OPINION OF THE COURT

Kaye, J.

This appeal challenges the District Attorney’s conduct in obtaining — by subpoena returnable to himself — defendant’s clothing and personal effects which were taken at the time of arrest and held at the jail during pretrial confinement. We conclude that in this case defendant suffered no constitutional deprivation, and that the conviction should be affirmed despite the District Attorney’s misuse of court process.

[382]*382In connection with his arrest and detention for breaking into a house in the City of Rye, defendant was taken to police headquarters, where he was forced to surrender his clothing and personal effects.
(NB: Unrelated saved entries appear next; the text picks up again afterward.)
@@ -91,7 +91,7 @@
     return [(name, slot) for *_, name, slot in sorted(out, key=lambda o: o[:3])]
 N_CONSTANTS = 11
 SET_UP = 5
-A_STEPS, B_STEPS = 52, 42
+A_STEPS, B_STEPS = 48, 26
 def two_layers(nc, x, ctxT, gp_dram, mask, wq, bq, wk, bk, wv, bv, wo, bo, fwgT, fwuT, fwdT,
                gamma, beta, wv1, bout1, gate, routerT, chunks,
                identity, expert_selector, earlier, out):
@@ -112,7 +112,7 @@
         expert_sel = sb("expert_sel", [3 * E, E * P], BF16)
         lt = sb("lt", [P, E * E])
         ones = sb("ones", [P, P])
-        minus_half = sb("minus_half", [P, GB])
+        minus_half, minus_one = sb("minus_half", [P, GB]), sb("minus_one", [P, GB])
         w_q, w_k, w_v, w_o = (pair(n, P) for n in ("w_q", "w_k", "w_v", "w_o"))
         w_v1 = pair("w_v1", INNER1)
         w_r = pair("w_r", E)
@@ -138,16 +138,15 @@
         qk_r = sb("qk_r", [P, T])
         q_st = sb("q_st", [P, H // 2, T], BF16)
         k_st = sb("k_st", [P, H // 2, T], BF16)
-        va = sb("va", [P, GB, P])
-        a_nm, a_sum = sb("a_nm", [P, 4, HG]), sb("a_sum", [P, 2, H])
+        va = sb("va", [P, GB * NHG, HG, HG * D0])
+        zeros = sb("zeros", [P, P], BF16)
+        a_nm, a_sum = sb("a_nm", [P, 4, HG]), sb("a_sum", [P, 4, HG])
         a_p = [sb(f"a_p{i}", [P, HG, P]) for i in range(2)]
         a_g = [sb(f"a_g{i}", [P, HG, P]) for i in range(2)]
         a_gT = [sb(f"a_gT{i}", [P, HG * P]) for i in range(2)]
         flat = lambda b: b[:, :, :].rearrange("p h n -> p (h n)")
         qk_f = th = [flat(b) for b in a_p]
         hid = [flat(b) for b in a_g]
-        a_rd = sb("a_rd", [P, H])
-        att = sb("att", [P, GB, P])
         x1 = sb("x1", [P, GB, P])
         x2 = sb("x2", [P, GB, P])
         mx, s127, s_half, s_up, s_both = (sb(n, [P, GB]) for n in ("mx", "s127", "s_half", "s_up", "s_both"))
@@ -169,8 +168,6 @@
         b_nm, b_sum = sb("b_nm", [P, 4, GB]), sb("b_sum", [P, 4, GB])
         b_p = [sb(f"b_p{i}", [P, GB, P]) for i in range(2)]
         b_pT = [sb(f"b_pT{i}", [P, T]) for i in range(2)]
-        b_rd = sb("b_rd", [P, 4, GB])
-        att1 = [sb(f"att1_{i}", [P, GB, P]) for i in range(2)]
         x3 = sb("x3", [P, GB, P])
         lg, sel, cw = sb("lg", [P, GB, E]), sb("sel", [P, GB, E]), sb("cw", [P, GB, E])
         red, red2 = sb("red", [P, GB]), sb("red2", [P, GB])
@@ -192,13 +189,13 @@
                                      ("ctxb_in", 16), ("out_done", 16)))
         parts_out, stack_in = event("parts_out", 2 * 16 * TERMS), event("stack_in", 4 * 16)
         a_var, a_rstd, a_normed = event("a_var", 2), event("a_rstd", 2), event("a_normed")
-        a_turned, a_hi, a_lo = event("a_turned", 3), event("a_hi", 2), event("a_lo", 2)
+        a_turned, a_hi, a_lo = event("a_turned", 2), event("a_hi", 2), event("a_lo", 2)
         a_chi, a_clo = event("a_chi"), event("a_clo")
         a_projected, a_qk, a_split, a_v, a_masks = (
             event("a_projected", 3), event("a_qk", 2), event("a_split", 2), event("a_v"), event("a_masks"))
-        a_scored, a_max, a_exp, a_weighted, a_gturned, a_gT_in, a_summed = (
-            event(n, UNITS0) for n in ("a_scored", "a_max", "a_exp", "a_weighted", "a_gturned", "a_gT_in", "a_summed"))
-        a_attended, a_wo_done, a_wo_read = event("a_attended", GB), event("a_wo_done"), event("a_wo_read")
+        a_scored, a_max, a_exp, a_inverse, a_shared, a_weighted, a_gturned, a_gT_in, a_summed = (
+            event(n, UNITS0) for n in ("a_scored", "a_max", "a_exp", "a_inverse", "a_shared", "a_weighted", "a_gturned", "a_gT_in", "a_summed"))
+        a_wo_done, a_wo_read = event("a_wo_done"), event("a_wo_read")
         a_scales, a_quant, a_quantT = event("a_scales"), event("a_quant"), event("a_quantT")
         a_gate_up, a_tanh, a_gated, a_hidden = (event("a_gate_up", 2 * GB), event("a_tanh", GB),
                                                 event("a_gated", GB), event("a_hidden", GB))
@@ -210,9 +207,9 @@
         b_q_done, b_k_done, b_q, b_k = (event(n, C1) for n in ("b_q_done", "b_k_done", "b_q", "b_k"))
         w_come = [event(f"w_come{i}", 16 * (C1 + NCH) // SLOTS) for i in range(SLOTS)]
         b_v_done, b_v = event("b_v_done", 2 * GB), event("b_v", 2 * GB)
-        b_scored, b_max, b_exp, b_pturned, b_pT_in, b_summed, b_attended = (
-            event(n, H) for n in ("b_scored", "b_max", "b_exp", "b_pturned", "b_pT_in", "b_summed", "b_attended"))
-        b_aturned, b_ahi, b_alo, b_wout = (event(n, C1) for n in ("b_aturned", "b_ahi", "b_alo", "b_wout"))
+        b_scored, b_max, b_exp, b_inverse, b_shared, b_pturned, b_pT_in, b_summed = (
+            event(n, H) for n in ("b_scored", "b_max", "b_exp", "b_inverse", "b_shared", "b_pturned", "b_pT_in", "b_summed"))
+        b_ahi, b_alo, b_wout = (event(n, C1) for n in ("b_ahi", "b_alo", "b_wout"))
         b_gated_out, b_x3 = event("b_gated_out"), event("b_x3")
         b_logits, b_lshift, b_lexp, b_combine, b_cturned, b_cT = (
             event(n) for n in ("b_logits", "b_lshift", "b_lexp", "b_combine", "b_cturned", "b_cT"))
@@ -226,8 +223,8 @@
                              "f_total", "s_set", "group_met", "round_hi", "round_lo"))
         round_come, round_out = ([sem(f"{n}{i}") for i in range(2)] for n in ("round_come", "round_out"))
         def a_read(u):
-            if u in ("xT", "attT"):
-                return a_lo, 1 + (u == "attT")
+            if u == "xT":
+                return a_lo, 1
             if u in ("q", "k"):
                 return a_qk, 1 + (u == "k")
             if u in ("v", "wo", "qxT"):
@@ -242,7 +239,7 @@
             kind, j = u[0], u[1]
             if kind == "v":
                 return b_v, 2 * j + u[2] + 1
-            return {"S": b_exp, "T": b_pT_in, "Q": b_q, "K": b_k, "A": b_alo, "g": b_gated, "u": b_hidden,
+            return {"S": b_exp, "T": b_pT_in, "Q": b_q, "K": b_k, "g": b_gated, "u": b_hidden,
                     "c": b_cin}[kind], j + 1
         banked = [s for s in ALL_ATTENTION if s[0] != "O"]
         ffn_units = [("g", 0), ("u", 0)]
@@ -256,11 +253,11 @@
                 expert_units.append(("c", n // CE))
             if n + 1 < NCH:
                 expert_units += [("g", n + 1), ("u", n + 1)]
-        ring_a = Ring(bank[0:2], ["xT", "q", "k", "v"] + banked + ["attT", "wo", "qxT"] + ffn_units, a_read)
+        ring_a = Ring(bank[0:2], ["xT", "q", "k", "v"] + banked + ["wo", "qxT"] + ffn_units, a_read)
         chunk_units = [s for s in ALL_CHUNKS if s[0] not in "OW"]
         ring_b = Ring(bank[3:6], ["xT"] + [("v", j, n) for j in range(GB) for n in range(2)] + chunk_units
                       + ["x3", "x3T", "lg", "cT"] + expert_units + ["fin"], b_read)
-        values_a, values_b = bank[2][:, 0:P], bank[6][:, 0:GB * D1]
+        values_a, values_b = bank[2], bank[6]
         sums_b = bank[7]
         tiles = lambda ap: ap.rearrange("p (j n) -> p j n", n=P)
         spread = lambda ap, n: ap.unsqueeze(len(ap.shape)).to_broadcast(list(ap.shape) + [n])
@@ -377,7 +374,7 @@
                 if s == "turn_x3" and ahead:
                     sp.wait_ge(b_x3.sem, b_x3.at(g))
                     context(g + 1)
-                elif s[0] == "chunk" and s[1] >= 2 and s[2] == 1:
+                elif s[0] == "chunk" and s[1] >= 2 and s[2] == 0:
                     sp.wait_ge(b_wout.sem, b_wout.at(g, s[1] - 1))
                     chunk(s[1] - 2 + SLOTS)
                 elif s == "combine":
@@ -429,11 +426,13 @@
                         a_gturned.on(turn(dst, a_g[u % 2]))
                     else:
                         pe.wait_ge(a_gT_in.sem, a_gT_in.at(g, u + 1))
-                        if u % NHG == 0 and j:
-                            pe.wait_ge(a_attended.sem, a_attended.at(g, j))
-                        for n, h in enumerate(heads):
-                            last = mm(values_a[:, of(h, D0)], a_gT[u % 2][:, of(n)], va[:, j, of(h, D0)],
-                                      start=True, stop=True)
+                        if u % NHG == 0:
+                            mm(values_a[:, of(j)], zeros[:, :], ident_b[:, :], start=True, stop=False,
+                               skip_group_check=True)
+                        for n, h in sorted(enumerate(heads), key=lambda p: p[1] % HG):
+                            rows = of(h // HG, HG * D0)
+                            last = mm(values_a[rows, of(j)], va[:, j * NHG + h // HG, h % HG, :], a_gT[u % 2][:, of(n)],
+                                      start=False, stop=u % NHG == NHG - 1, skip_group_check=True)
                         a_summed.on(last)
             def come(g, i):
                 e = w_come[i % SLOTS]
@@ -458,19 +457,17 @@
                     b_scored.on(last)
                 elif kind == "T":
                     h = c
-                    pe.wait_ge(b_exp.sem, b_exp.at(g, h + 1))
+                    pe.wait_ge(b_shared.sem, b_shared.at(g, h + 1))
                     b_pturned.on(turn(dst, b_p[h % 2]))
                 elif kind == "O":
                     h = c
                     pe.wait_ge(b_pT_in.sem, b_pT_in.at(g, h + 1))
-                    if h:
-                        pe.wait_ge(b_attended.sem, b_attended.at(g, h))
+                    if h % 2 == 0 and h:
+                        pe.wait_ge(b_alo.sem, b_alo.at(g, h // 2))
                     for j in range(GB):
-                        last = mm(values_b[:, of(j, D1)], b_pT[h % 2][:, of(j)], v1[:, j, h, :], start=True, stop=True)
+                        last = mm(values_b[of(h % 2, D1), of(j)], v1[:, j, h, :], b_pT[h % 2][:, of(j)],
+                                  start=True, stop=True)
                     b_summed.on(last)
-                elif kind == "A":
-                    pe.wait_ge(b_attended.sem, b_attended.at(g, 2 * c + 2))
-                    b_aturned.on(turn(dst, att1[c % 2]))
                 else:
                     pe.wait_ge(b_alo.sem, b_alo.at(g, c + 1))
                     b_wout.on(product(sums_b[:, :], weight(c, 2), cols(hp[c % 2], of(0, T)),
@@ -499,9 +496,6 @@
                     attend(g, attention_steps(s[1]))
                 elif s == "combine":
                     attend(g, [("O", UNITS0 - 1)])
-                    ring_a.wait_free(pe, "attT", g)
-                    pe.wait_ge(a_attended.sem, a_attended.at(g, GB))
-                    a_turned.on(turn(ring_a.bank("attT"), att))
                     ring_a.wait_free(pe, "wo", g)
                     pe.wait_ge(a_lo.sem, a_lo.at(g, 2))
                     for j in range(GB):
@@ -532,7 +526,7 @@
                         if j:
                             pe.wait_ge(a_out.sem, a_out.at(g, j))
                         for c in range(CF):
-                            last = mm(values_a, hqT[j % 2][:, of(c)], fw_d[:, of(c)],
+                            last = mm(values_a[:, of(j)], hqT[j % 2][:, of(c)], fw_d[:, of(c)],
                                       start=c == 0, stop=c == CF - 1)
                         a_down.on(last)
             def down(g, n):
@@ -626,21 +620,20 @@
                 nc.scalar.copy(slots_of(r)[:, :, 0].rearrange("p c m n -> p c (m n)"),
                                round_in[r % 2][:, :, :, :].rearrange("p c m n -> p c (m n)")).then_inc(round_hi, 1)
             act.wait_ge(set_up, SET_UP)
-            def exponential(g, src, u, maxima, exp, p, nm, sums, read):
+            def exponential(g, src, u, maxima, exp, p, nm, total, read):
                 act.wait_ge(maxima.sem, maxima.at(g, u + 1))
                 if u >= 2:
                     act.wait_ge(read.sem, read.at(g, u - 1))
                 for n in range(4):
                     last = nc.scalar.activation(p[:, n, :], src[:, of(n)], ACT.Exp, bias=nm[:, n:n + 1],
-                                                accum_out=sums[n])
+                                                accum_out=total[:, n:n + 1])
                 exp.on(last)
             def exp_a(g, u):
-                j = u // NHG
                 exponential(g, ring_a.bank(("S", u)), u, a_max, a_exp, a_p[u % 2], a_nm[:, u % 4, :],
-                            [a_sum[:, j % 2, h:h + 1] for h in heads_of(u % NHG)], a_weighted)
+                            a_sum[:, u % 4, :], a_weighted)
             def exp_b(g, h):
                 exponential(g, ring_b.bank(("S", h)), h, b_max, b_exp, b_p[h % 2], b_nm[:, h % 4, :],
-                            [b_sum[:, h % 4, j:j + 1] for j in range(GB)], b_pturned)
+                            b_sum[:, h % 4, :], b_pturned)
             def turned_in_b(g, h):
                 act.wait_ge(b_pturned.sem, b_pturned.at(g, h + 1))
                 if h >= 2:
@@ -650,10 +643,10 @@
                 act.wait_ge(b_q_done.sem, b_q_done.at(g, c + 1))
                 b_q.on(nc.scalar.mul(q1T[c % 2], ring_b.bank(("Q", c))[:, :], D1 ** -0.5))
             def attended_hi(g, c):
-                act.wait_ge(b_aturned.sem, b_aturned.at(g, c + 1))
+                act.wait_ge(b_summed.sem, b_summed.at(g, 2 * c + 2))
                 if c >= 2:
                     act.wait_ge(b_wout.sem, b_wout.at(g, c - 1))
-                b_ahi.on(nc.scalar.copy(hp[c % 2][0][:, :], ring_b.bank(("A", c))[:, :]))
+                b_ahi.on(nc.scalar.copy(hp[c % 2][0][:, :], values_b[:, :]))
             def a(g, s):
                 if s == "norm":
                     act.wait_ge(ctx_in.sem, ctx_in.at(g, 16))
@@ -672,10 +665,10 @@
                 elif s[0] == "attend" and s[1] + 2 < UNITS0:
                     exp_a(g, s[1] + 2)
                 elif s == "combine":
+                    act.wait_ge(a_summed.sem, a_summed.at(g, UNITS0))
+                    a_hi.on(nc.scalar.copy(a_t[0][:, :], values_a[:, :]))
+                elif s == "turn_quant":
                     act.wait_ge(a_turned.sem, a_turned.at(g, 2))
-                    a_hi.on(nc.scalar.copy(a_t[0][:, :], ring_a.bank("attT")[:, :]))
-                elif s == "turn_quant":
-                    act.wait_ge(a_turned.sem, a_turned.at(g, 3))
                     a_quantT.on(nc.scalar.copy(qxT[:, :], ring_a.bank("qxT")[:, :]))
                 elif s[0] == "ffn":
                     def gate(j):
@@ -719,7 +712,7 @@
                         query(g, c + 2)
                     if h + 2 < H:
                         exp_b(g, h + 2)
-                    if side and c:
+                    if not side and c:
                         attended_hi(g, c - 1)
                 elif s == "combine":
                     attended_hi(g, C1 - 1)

As a matter of police routine, those items were inventoried as personal property, placed in a locker for safekeeping, and then transferred to the Westchester County jail where defendant awaited trial.

Nine months later — just one week before trial — by subpoena served on the jail’s "Booking Officer,” the District Attorney demanded "forthwith” "[i]tems of clothing worn by defendant at time of alleged incident (7/20/85) including white tennis clothes; white tennis socks and sneakers; blue bag.” The subpoena was on a printed form, but indicated no court part or Judge’s name, and further stated that the officer did "not have to appear in person if this property is immediately furnished to [the] Assistant District Attorney”. In response, the requested items were handed over to the District Attorney.
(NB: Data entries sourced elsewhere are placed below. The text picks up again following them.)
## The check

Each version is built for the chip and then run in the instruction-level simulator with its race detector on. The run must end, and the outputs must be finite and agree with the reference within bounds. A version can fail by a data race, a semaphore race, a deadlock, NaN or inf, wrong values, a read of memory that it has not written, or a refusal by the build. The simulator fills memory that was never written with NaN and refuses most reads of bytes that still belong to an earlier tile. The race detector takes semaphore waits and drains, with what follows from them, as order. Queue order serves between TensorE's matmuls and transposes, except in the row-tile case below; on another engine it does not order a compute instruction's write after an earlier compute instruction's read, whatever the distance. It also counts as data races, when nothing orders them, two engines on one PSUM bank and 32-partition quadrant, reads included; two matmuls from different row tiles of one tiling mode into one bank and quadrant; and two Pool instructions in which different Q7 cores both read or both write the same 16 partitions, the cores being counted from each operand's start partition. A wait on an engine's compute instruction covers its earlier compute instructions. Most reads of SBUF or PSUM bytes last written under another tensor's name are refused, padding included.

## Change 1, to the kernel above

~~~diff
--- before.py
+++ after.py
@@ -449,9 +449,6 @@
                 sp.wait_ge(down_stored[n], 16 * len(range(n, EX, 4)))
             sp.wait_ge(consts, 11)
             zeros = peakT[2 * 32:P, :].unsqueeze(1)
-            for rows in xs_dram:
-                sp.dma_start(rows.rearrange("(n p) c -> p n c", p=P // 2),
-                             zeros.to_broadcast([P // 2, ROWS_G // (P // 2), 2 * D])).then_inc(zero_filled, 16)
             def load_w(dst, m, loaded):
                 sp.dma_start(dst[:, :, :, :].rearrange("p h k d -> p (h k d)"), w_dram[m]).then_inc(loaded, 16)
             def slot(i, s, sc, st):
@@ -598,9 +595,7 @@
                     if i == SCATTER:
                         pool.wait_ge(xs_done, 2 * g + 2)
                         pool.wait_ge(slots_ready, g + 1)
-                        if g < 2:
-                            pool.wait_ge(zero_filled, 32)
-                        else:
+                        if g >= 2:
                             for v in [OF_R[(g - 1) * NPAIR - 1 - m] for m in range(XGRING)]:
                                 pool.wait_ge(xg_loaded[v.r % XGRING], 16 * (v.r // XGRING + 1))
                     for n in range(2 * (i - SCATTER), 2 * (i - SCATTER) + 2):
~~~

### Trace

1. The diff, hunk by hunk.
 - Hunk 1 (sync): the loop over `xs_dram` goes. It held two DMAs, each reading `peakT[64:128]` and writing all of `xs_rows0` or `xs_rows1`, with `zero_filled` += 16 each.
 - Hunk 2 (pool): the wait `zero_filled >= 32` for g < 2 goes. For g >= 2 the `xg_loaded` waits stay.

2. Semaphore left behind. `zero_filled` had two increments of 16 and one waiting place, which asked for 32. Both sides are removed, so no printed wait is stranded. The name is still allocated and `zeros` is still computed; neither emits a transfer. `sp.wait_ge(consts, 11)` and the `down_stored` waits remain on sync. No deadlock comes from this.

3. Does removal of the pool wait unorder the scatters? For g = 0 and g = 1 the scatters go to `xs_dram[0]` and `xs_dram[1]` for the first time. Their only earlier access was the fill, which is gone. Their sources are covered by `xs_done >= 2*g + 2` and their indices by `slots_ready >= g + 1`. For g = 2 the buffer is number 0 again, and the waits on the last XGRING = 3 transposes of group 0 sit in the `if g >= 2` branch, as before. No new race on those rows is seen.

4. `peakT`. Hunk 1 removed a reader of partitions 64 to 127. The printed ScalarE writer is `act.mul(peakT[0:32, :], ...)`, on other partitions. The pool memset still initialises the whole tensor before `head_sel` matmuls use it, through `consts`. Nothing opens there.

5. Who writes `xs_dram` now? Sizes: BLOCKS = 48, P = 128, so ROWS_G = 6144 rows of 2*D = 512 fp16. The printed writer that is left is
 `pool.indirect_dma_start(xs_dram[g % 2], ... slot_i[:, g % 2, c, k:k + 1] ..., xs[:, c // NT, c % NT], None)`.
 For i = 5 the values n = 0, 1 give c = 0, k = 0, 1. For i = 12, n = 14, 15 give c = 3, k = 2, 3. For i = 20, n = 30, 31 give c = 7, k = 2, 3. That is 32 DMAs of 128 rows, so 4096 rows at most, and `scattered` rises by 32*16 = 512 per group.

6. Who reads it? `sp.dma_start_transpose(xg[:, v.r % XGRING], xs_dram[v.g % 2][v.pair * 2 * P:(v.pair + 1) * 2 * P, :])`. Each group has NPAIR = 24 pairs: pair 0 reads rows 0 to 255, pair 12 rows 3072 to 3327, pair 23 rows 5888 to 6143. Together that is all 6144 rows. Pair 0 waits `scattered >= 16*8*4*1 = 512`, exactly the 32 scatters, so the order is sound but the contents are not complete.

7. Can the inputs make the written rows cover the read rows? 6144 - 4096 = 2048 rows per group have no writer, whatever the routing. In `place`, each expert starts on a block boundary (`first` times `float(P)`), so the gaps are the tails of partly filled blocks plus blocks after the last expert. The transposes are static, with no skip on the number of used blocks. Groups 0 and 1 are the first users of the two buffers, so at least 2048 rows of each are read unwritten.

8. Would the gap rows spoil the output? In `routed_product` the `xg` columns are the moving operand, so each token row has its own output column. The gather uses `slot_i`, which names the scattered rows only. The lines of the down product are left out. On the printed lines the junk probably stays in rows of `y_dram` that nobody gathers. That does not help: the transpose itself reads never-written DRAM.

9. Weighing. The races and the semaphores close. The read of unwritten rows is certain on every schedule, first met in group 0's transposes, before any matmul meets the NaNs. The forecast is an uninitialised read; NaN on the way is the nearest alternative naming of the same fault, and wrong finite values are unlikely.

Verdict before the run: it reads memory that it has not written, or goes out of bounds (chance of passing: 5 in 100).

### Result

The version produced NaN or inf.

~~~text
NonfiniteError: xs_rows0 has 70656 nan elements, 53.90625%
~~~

Defendant sought suppression of three of the items — a red bandana, blue bag and letter opener — on the ground that the District Attorney’s action constituted an unlawful seizure and abuse of the subpoena process. After denial of the motion, defendant was tried and convicted of burglary, grand larceny and criminal mischief. The bandana, bag and letter opener were introduced in evidence as part of the People’s case.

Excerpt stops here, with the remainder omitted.